* [Task objective]
Lines that include the word "POOL" should be copied from the listing that follows.

* [Information supplied]
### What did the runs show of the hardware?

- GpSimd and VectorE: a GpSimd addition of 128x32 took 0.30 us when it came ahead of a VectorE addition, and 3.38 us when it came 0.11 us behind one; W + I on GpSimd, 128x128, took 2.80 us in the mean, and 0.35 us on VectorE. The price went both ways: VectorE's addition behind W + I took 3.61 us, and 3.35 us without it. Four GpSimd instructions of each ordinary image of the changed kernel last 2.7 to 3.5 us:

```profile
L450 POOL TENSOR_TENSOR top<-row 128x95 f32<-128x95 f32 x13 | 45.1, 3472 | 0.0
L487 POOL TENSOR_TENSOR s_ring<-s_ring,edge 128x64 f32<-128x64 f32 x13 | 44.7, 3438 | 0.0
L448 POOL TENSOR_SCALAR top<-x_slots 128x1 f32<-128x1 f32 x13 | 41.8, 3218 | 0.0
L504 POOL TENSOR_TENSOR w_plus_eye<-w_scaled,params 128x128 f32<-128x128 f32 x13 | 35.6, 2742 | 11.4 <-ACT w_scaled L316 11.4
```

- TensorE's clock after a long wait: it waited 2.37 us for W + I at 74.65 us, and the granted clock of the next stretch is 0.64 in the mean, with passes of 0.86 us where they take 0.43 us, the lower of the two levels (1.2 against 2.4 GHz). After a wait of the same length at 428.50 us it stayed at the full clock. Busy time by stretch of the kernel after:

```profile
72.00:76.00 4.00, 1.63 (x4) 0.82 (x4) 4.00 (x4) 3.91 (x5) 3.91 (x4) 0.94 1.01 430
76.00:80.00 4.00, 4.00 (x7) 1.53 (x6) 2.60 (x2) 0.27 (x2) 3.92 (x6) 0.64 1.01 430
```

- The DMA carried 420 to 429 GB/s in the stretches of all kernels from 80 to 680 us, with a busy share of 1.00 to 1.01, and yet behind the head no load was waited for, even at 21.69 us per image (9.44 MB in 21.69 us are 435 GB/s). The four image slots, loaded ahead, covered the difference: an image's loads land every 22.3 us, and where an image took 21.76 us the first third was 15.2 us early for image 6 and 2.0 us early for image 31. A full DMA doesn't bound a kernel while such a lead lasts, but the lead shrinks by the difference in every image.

* [Written response]
L450 POOL TENSOR_TENSOR top<-row 128x95 f32<-128x95 f32 x13 | 45.1, 3472 | 0.0
L487 POOL TENSOR_TENSOR s_ring<-s_ring,edge 128x64 f32<-128x64 f32 x13 | 44.7, 3438 | 0.0
L448 POOL TENSOR_SCALAR top<-x_slots 128x1 f32<-128x1 f32 x13 | 41.8, 3218 | 0.0
L504 POOL TENSOR_TENSOR w_plus_eye<-w_scaled,params 128x128 f32<-128x128 f32 x13 | 35.6, 2742 | 11.4 <-ACT w_scaled L316 11.4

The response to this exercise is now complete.